Requirement:
Reproduce each line from the first in the data through the line that contains "# ... lines 38 to 50 stand in the diff" exactly; give nothing else.

Exercise materials:
====

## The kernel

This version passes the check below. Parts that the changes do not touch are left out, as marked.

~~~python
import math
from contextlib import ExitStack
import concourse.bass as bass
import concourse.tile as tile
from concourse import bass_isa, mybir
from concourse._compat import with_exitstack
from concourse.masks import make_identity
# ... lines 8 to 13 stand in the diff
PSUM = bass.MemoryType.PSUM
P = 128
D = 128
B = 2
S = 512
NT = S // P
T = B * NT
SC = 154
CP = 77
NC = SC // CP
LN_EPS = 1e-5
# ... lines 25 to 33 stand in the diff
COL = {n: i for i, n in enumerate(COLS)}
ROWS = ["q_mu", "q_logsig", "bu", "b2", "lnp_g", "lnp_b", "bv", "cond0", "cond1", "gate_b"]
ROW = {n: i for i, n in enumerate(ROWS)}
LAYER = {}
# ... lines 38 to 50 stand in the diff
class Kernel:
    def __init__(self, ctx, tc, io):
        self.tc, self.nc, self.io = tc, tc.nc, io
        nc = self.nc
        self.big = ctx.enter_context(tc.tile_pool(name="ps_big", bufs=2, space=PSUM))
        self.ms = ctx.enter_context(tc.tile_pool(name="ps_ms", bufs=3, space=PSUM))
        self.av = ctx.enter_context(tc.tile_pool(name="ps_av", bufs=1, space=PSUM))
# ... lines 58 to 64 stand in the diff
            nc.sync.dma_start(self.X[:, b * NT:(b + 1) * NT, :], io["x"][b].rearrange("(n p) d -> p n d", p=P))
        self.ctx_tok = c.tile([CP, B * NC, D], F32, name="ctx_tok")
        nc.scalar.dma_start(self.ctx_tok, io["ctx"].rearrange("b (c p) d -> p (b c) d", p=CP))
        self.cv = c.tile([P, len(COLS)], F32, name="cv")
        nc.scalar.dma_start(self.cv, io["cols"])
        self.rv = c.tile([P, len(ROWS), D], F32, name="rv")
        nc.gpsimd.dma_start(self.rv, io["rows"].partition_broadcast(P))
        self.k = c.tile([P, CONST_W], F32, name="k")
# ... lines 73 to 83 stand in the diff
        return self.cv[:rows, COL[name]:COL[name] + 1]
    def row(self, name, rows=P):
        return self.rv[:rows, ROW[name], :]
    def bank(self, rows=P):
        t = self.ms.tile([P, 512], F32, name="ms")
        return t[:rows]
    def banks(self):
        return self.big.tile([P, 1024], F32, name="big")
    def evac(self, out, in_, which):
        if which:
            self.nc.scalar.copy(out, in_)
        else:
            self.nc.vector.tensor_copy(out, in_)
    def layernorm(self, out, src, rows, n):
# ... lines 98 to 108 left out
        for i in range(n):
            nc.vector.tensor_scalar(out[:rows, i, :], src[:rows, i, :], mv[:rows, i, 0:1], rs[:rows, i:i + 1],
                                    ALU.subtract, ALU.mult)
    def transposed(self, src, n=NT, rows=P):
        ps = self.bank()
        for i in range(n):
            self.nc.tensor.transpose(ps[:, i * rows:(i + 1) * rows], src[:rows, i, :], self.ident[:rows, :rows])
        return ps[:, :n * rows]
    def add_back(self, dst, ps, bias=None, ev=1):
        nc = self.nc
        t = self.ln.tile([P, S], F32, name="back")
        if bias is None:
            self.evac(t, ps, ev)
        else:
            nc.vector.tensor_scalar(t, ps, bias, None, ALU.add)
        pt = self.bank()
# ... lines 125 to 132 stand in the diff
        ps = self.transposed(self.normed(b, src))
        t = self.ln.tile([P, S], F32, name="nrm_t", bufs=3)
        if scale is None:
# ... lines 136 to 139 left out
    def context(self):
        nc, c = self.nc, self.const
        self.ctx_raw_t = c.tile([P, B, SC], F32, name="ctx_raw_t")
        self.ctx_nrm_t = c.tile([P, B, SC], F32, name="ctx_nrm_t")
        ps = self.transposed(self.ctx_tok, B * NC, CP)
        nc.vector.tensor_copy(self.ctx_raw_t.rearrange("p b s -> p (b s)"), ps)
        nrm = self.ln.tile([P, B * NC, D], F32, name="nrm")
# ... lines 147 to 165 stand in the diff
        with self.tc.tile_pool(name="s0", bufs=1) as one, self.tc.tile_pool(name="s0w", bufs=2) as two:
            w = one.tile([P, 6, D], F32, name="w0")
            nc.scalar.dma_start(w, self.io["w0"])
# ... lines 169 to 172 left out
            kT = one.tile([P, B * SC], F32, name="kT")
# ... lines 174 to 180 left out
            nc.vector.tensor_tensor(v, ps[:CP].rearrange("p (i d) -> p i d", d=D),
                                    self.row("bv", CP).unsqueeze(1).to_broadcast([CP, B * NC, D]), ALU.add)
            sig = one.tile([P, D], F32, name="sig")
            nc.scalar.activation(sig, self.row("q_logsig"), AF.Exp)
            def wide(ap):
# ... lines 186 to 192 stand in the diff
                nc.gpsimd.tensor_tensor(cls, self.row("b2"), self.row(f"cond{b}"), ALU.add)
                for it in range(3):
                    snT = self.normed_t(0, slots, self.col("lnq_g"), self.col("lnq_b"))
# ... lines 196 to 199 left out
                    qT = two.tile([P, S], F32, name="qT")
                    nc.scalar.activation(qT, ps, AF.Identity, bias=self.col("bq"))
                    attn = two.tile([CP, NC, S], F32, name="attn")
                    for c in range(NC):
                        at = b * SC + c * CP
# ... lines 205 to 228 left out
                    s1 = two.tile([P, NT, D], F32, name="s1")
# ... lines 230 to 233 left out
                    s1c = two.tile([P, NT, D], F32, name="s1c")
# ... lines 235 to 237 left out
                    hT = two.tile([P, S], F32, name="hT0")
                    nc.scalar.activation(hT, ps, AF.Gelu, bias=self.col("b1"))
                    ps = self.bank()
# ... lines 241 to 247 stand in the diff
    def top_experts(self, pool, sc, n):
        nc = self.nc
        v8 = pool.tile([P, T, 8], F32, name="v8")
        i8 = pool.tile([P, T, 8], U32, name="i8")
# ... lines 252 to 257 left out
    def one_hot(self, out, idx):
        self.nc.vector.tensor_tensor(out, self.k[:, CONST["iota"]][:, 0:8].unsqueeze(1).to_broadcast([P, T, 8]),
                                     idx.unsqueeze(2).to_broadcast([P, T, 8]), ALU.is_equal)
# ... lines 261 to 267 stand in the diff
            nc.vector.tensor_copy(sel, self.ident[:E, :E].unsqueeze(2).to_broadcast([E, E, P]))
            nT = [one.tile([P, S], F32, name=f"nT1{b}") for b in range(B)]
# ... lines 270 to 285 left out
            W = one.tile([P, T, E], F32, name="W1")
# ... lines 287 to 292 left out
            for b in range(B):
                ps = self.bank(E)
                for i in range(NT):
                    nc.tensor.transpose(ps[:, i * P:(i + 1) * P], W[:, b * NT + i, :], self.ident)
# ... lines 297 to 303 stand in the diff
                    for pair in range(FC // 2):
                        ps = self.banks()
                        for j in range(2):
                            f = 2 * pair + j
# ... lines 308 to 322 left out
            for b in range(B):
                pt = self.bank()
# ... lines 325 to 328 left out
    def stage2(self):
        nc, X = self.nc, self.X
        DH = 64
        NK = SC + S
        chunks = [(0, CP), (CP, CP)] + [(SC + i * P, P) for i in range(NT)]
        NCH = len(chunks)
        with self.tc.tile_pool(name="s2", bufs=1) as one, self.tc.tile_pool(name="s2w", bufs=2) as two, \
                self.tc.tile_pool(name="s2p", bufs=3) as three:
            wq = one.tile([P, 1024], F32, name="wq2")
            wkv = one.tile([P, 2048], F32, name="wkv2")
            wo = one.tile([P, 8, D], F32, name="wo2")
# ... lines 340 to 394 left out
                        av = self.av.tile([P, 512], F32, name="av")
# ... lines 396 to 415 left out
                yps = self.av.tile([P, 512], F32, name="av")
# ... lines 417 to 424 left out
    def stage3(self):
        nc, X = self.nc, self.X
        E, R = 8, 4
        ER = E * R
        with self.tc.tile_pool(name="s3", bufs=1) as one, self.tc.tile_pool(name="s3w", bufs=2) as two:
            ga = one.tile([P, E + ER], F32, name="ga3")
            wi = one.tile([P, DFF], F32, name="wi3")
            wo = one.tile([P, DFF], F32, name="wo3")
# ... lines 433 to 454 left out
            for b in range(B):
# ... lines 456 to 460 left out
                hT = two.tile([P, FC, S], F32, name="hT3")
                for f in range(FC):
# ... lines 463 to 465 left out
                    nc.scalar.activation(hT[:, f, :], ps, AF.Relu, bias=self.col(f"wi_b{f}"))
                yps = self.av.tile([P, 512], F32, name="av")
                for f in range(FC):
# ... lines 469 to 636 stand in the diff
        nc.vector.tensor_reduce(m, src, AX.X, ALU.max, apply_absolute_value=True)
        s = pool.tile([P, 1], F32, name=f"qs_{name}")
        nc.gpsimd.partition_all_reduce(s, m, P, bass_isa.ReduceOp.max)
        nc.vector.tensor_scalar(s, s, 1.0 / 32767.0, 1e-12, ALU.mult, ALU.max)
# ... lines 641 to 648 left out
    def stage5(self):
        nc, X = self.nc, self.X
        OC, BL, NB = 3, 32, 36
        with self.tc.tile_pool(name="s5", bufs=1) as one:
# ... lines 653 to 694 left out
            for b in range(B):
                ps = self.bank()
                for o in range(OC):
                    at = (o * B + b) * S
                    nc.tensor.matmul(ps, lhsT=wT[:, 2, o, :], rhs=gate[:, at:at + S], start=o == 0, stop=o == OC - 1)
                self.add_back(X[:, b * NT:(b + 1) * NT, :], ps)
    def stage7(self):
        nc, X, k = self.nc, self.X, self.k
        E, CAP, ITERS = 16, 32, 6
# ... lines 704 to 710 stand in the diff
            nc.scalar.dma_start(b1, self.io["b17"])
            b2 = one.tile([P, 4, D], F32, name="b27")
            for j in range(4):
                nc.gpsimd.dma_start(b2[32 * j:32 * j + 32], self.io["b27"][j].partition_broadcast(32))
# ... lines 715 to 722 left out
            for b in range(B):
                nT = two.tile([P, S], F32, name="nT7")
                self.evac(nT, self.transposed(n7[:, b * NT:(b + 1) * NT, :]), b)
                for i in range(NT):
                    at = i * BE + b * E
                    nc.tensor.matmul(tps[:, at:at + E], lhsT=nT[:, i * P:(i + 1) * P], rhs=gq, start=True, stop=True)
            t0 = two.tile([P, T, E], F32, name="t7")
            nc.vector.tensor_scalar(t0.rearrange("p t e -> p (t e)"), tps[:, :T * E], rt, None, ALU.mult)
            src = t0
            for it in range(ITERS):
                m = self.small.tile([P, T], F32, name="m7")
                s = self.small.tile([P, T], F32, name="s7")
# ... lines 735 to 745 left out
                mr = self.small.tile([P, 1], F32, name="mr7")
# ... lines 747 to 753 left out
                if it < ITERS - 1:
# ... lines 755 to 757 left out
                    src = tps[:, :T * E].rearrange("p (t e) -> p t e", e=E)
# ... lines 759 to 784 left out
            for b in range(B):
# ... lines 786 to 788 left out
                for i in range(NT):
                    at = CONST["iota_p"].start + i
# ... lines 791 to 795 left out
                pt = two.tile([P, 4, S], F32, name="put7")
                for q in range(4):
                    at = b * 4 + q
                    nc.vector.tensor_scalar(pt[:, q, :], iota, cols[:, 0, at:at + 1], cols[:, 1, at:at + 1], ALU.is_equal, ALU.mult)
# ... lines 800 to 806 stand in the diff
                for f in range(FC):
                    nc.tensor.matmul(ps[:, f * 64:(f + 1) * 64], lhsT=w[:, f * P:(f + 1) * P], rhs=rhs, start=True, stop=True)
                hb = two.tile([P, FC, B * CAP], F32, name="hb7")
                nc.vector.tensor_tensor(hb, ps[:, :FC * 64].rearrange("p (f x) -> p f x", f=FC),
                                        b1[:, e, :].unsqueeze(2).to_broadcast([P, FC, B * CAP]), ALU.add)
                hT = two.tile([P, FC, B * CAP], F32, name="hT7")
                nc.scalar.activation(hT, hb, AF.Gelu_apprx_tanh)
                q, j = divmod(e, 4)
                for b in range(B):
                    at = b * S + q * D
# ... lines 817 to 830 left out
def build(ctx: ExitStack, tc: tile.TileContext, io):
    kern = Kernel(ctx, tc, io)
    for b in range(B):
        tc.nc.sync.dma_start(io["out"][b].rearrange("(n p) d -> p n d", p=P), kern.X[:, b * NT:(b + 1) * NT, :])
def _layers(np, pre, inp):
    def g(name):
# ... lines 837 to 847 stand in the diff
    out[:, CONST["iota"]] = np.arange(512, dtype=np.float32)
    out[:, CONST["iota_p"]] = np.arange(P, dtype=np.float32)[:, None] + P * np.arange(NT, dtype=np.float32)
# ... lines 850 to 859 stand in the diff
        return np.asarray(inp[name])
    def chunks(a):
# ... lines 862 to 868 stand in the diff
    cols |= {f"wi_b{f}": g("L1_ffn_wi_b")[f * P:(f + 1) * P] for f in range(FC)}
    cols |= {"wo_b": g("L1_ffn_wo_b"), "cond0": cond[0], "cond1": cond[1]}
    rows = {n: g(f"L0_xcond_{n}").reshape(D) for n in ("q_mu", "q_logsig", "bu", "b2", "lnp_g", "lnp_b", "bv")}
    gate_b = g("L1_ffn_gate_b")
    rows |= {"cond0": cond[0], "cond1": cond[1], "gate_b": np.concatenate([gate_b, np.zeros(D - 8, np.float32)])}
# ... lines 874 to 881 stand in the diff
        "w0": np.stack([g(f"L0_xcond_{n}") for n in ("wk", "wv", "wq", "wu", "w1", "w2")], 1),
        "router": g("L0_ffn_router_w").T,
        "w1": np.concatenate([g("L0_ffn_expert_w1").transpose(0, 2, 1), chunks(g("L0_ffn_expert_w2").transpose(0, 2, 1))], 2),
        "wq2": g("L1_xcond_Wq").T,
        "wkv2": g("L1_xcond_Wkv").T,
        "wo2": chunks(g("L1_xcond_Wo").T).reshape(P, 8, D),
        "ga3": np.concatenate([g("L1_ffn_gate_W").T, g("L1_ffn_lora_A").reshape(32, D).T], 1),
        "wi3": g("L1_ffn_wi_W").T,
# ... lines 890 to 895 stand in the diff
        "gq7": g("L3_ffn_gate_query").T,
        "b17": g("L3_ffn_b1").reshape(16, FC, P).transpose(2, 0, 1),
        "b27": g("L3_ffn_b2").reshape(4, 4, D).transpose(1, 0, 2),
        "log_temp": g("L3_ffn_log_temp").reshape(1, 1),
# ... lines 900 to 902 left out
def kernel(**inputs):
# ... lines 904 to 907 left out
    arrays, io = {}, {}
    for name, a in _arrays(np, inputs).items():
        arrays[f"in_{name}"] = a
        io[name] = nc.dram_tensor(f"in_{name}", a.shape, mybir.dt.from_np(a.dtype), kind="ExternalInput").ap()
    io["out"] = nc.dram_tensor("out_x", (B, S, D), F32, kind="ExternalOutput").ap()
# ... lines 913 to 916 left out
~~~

====

Written solution:
## The kernel

This version passes the check below. Parts that the changes do not touch are left out, as marked.

~~~python
import math
from contextlib import ExitStack
import concourse.bass as bass
import concourse.tile as tile
from concourse import bass_isa, mybir
from concourse._compat import with_exitstack
from concourse.masks import make_identity
# ... lines 8 to 13 stand in the diff
PSUM = bass.MemoryType.PSUM
P = 128
D = 128
B = 2
S = 512
NT = S // P
T = B * NT
SC = 154
CP = 77
NC = SC // CP
LN_EPS = 1e-5
# ... lines 25 to 33 stand in the diff
COL = {n: i for i, n in enumerate(COLS)}
ROWS = ["q_mu", "q_logsig", "bu", "b2", "lnp_g", "lnp_b", "bv", "cond0", "cond1", "gate_b"]
ROW = {n: i for i, n in enumerate(ROWS)}
LAYER = {}
# ... lines 38 to 50 stand in the diff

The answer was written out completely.